> [REQUIRED WORK] Some lines below hold "first". Pick them out and copy them.

(Beginning of DATA IN THIS EXERCISE)

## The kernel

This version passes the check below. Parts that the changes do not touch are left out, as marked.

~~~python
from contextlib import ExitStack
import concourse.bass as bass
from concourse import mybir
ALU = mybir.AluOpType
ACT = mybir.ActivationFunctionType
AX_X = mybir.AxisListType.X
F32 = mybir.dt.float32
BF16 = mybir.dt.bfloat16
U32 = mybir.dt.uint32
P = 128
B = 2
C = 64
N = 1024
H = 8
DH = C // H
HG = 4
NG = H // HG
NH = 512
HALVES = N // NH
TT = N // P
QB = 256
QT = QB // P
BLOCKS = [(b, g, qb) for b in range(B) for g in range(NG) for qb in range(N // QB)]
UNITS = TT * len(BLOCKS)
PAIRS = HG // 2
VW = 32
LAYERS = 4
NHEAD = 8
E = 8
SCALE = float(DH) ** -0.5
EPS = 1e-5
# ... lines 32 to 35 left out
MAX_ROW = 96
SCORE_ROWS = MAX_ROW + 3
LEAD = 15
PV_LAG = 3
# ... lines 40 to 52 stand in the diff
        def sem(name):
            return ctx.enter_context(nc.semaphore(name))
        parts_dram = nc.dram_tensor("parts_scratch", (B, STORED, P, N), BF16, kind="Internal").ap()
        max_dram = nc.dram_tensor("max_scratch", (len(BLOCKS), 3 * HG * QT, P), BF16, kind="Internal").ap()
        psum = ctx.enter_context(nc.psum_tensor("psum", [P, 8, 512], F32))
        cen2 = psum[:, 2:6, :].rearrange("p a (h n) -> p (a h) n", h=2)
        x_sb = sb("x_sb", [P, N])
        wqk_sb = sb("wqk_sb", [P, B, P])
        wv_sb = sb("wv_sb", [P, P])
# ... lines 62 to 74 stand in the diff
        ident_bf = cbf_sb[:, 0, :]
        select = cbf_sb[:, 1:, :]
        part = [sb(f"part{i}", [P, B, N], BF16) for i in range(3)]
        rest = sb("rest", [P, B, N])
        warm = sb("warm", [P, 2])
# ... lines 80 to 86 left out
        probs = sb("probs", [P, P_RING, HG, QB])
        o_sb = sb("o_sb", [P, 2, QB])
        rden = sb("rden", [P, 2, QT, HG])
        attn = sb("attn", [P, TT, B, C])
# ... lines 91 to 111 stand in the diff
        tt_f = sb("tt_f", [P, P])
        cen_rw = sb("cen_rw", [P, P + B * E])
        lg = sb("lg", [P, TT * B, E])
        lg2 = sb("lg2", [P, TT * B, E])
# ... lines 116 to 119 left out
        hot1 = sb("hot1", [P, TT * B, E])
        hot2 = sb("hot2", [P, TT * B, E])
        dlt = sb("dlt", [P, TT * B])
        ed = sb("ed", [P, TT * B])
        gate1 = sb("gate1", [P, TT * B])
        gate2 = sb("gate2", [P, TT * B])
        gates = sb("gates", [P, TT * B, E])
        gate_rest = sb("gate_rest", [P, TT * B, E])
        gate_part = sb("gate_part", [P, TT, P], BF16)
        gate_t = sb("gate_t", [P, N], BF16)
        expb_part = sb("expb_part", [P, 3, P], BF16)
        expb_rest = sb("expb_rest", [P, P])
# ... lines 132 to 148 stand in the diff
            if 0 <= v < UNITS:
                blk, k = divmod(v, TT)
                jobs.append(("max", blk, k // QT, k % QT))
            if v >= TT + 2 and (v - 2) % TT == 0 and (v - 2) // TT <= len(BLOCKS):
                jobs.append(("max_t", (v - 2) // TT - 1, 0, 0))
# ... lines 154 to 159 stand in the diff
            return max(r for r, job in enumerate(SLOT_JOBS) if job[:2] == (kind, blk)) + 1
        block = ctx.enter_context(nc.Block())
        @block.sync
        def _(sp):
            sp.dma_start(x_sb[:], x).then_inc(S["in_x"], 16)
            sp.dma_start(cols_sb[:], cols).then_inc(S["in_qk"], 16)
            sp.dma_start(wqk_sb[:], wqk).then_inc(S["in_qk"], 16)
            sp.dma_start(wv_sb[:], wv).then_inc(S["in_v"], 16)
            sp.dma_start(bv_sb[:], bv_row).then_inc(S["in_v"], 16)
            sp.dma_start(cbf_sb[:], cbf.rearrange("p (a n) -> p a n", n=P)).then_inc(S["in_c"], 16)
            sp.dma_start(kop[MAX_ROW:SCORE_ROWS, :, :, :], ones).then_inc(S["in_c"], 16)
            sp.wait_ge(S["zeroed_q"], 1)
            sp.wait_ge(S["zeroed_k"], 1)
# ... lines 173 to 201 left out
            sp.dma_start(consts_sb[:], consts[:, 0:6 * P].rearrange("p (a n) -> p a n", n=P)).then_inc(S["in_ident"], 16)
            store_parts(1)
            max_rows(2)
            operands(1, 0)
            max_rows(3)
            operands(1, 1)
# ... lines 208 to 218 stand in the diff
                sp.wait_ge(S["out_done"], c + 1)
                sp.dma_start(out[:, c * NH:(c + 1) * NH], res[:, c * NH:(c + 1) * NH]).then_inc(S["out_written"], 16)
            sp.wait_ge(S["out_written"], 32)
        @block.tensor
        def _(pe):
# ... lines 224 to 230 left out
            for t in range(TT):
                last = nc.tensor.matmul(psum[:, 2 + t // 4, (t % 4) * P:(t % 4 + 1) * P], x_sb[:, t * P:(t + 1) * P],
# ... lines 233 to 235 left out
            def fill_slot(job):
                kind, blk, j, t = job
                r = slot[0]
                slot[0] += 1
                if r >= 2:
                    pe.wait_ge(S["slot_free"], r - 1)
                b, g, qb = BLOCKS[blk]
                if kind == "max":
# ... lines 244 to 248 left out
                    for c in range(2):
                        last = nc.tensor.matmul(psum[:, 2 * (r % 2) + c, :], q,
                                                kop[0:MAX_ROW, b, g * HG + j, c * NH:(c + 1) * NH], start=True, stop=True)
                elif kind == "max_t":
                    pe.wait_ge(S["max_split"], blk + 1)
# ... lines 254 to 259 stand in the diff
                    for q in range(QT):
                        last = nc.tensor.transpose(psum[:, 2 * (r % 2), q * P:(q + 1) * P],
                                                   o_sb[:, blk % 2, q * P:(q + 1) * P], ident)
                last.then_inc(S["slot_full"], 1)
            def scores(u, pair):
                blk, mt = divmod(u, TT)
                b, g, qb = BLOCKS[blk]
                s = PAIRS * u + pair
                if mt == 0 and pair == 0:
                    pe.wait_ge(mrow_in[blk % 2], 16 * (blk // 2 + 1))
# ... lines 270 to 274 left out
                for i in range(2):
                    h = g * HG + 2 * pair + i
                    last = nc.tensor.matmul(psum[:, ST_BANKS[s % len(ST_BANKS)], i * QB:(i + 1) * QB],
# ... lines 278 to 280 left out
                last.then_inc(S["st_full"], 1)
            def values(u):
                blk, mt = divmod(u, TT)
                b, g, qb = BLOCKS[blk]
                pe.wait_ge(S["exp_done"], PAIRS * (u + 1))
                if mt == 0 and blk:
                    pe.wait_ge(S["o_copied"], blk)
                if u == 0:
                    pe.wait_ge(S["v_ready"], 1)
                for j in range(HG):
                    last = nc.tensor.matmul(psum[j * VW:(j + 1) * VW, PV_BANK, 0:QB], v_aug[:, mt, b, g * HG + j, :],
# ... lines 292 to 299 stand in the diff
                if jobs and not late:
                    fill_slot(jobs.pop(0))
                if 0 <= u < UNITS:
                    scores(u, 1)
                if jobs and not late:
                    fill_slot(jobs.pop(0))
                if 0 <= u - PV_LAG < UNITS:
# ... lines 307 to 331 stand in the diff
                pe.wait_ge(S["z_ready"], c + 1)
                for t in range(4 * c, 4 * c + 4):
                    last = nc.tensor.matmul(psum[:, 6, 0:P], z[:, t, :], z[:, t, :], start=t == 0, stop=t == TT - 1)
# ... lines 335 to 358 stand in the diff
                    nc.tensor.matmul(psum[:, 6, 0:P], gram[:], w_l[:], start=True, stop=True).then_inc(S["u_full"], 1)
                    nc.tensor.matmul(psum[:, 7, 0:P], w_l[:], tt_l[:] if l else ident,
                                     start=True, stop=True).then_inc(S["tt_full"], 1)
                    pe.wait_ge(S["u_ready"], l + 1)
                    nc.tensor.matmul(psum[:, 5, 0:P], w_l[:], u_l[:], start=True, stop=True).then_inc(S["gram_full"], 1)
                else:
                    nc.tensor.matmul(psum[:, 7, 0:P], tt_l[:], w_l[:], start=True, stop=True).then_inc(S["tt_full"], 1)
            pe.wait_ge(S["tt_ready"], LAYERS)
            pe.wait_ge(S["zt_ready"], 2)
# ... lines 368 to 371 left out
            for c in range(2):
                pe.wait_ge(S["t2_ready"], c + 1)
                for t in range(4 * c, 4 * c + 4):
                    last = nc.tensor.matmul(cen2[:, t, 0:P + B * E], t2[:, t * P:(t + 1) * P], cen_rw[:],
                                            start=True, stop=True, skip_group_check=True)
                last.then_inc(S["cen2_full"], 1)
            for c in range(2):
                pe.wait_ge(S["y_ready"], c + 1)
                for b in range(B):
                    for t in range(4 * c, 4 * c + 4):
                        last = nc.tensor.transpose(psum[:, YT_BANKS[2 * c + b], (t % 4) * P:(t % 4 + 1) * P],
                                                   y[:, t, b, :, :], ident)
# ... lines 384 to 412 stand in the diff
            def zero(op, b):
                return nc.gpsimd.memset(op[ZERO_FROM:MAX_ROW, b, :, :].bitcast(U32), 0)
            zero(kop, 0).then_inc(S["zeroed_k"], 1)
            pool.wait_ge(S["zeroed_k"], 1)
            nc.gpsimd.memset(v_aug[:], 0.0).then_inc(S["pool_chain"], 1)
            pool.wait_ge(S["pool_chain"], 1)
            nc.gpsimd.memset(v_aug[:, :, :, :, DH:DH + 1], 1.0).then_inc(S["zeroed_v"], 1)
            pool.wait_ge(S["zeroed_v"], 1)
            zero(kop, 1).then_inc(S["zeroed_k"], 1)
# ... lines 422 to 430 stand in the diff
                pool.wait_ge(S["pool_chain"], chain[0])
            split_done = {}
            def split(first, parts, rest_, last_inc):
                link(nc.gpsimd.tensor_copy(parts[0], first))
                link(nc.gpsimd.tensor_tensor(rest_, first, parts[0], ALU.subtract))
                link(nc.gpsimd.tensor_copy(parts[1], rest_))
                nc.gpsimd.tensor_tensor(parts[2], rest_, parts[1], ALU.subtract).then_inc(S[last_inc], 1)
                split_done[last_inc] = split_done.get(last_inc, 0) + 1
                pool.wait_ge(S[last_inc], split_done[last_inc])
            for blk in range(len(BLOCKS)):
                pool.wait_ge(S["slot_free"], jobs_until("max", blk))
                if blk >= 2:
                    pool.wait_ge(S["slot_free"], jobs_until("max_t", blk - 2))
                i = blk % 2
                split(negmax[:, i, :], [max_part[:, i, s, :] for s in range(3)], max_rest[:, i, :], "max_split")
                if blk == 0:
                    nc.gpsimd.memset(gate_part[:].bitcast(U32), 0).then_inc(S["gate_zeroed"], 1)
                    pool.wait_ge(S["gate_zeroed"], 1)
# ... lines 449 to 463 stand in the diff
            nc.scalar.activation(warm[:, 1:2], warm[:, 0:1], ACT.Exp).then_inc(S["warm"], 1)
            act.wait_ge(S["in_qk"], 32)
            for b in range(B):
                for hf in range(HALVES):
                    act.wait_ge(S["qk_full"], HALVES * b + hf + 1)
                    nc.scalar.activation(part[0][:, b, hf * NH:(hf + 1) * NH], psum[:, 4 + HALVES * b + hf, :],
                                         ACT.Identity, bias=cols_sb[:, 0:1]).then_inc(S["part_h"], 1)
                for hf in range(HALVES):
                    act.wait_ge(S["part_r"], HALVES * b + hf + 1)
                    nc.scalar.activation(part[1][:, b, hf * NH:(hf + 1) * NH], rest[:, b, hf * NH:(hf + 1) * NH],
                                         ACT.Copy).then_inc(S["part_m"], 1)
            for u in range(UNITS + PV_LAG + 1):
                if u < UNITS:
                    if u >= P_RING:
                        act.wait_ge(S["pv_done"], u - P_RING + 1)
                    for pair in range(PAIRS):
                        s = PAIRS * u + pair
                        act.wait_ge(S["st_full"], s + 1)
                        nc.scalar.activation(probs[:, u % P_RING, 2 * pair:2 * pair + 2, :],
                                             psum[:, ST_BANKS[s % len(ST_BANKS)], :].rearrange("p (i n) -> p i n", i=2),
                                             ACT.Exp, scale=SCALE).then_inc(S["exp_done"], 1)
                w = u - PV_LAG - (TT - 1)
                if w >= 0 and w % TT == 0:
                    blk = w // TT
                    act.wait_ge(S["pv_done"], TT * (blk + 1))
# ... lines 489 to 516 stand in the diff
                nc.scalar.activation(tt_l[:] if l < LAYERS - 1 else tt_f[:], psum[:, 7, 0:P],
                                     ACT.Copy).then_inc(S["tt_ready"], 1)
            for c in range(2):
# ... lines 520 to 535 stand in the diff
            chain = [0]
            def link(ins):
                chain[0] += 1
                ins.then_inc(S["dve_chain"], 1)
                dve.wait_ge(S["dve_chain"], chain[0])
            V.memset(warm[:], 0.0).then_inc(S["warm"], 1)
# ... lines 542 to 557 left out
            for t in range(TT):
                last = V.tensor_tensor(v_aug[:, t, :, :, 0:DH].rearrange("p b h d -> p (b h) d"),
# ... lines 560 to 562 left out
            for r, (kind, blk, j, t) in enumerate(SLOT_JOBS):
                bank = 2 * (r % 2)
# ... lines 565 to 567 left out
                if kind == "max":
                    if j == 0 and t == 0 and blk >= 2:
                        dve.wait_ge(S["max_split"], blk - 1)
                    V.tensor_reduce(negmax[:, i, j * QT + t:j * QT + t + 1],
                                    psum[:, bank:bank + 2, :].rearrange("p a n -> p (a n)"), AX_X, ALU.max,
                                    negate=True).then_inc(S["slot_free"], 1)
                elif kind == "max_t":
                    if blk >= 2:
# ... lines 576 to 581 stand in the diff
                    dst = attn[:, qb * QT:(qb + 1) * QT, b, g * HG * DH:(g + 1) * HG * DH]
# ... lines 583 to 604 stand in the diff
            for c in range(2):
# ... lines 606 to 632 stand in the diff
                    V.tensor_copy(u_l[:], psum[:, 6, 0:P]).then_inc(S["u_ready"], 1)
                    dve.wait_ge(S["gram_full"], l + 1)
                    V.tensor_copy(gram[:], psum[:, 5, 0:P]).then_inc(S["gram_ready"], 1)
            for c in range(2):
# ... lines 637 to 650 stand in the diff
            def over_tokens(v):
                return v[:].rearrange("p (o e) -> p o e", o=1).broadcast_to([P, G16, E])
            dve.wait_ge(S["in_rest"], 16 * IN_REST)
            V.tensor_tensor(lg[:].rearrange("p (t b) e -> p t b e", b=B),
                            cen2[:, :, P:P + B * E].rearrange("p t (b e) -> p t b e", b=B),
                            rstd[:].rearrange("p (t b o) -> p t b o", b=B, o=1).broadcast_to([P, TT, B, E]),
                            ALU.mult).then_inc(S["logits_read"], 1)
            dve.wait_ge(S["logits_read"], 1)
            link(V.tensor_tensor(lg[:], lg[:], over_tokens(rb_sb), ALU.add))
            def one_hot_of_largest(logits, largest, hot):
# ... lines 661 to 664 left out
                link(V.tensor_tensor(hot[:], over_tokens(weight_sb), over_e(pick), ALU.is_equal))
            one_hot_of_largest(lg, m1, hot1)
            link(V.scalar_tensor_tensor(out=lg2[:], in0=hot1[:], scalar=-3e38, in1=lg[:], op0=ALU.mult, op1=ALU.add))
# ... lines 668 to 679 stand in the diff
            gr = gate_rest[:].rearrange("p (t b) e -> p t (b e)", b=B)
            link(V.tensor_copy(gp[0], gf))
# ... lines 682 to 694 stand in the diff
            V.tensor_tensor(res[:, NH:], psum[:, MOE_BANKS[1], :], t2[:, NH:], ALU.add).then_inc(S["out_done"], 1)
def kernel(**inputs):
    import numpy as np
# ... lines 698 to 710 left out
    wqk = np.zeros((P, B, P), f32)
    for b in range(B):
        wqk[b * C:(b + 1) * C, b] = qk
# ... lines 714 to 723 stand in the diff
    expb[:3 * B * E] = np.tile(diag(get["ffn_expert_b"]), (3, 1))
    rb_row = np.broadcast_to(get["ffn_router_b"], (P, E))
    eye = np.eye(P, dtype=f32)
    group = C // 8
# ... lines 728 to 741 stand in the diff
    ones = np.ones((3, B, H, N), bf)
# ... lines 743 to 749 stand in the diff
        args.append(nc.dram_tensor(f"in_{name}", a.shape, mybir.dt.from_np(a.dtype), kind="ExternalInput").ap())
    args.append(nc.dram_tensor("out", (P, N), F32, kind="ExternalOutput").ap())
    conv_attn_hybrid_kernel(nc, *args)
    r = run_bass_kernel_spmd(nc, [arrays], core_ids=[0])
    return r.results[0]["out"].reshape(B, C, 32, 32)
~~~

(End of DATA IN THIS EXERCISE)

> [PROBLEM SOLUTION]
            def split(first, parts, rest_, last_inc):
                link(nc.gpsimd.tensor_copy(parts[0], first))
                link(nc.gpsimd.tensor_tensor(rest_, first, parts[0], ALU.subtract))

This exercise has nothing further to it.